Dois pontos foram cruciais nas negociações:

  • O orçamento do seguro rural continua sob a dotação e gestão do Ministério da Agricultura, derrubando a ideia inicial de transferir a verba para as Operações Oficiais de Crédito do Ministério da Fazenda.
  • O texto oficializou a permissão para remanejar recursos do Programa de Garantia da Atividade Agropecuária (Proagro) diretamente para o caixa da subvenção do seguro rural, engordando o volume de dinheiro disponível para baratear as apólices.

Vantagens e no bolso do produtor

A nova lei amarra o seguro à engrenagem do crédito rural, trazendo benefícios práticos para quem está no campo. Quem contratar o seguro e fornecer os dados de sua atividade terá facilidades explícitas nos bancos, tais como:

  • Preferência nas taxas de juros, prazos de pagamento alongados e maiores limites de financiamento.
  • Preferência no acesso ao crédito e na fila de prorrogações ou renegociações de dívidas.
  • Possibilidade de embutir o valor do prêmio do seguro dentro do próprio financiamento da lavoura.

Em contrapartida, as apólices do seguro passarão a integrar o pacote de garantias que o produtor entrega ao banco. A contratação só poderá ser feita em seguradoras que comprovem solidez econômico-financeira, e o texto passa a exigir prazos rígidos para que essas empresas paguem as indenizações em caso de quebra de safra.
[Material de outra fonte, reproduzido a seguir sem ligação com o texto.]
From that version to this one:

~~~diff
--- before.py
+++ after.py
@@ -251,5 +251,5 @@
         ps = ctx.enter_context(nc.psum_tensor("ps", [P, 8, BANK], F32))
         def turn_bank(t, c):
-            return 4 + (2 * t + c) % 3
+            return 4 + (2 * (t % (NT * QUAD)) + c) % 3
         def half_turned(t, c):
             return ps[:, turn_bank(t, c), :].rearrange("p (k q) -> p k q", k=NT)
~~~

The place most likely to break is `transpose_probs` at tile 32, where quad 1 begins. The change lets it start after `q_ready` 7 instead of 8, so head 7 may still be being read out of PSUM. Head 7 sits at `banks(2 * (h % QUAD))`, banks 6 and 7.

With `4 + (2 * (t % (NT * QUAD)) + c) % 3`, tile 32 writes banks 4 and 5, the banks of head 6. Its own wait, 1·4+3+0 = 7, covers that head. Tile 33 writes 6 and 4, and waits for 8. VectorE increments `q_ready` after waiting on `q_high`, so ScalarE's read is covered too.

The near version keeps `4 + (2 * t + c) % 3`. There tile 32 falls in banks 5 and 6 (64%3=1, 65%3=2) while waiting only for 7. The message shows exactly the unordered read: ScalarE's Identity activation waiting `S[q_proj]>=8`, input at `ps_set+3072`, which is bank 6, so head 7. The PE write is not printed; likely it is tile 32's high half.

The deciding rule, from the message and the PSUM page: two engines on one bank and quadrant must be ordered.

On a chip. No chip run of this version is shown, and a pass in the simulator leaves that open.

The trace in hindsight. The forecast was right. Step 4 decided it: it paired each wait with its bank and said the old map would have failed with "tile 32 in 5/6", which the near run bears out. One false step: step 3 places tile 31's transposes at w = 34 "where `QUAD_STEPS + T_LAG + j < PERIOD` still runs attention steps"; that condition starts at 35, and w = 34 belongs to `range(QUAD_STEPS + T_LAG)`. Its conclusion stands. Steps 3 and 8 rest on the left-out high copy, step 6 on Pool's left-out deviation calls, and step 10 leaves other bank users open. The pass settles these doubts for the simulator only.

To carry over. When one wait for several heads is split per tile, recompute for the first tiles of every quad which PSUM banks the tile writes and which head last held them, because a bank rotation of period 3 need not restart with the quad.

Criação de super-fundo de risco

Para dar sustentação ao mercado, o projeto amplia o escopo do fundo destinado à cobertura suplementar dos riscos. Chamado de “Fundo Catástrofe” e previsto desde 2010 pela Lei Complementar 137/10,  nunca saiu do papel por falta de regulamentação e aportes contínuos.
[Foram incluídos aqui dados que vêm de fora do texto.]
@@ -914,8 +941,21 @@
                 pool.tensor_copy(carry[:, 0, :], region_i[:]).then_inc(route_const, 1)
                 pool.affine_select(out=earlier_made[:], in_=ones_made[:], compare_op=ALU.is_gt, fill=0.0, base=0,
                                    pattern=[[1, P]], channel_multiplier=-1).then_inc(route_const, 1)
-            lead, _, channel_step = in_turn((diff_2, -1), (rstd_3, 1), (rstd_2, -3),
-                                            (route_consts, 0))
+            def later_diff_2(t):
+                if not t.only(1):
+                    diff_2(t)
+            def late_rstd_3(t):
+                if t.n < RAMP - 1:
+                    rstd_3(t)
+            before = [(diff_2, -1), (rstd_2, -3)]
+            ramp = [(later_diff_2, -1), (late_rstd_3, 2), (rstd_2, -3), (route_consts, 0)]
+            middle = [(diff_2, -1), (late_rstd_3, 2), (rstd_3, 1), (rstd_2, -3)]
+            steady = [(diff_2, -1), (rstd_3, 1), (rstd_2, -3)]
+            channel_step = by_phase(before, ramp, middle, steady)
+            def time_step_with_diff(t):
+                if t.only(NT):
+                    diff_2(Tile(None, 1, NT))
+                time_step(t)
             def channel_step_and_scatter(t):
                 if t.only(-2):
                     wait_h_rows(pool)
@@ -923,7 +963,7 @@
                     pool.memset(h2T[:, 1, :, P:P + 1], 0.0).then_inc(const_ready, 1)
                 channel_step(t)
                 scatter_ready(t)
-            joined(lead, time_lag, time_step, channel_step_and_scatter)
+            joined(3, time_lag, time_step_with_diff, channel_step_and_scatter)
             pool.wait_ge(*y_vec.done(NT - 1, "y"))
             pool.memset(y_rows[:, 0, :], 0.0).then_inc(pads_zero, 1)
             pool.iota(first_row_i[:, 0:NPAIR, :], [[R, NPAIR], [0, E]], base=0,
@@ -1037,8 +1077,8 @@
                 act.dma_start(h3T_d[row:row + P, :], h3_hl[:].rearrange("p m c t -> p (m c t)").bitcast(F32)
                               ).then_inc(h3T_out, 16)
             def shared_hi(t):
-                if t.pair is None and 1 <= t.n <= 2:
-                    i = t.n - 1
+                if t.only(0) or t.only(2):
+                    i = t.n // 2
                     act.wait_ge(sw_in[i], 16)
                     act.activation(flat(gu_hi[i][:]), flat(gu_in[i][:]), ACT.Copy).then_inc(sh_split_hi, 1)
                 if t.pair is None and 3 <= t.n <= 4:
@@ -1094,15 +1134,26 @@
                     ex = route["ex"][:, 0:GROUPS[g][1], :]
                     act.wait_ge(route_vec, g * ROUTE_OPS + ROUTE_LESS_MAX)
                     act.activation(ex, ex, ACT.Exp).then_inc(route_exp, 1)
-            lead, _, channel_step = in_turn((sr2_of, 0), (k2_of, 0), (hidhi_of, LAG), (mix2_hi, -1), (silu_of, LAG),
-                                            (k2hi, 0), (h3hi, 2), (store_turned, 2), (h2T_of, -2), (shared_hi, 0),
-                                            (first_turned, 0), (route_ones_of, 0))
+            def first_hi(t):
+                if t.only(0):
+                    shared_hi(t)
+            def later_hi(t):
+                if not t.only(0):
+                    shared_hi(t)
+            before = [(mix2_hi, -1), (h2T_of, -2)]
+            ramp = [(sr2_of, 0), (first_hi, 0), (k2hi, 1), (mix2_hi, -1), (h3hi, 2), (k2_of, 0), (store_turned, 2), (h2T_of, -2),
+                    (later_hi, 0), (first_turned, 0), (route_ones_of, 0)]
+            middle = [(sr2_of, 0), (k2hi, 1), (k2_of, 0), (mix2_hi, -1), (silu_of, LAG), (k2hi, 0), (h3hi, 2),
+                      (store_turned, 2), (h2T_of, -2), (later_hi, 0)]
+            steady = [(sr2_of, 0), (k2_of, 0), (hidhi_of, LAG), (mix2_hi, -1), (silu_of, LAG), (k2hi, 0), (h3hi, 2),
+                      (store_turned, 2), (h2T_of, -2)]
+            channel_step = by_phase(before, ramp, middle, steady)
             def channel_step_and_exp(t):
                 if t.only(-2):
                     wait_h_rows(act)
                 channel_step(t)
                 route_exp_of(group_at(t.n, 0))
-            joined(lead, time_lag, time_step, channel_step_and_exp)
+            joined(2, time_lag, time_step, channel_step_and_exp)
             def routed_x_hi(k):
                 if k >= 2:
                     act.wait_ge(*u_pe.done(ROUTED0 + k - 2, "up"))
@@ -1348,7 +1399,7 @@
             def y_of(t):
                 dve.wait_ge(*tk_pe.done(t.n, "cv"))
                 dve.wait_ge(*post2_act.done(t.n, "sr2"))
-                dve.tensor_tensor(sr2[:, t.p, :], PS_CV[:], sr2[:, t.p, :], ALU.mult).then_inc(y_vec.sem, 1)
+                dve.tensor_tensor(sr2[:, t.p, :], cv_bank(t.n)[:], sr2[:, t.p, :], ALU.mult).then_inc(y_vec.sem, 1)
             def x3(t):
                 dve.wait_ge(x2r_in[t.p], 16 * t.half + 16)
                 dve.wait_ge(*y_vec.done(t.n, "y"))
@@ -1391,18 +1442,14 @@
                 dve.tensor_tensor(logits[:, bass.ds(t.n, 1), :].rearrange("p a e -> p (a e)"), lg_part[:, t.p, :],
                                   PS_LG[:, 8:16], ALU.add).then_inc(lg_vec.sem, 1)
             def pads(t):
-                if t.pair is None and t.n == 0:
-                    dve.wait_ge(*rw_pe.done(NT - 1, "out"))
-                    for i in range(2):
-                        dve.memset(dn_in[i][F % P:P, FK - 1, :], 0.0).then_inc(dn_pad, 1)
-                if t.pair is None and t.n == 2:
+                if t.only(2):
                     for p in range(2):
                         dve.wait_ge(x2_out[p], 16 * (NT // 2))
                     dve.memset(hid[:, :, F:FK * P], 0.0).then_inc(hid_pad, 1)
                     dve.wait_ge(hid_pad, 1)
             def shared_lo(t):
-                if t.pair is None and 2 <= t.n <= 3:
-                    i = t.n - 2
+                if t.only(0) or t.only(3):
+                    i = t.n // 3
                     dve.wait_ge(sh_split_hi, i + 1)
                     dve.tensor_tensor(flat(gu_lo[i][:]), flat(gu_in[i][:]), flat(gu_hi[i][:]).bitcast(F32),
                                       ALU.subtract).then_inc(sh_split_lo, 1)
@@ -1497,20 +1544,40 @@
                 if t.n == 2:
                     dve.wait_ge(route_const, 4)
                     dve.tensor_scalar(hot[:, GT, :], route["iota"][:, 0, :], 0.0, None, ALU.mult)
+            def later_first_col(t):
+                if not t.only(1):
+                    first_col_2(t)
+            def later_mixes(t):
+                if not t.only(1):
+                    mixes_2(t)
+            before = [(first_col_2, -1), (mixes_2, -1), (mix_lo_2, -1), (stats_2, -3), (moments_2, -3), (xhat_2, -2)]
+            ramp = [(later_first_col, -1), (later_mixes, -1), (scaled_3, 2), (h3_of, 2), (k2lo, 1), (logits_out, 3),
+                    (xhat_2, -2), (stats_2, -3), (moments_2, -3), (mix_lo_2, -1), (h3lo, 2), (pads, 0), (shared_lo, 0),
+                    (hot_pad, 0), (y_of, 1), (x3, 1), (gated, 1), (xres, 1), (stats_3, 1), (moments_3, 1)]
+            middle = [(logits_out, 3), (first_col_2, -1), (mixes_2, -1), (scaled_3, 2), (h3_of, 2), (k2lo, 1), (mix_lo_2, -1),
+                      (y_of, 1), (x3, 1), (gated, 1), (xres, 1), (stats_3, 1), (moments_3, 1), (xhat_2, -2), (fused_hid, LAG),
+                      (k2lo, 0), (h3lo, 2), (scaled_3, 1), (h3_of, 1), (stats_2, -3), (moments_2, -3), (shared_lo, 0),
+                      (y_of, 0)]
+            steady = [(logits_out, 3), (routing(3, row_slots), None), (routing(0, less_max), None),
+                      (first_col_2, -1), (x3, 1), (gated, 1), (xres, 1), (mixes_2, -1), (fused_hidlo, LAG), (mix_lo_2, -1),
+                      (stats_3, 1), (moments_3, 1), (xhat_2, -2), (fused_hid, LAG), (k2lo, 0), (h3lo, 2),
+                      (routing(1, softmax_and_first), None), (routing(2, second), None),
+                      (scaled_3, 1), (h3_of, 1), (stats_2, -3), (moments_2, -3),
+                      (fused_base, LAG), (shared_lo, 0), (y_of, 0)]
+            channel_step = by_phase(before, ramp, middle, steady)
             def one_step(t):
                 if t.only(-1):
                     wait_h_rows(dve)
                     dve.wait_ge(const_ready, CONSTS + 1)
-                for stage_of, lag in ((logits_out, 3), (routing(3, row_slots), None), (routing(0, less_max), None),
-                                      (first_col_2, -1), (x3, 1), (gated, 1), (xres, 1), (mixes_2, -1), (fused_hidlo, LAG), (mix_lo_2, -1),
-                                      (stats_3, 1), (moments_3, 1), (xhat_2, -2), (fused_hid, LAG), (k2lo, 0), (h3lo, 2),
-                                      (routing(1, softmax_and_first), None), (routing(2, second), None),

Pelo novo texto, a União poderá participar desse fundo não apenas com dinheiro vivo, mas injetando imóveis, títulos públicos e ações de sociedades de economia mista federais.

Seguradoras, resseguradoras, cooperativas e empresas do agronegócio também poderão ser cotistas, operando conforme as regras do Zoneamento Agrícola de Risco Climático (Zarc). O governo também ficará responsável por criar bancos públicos de dados para dar total transparência a essas operações.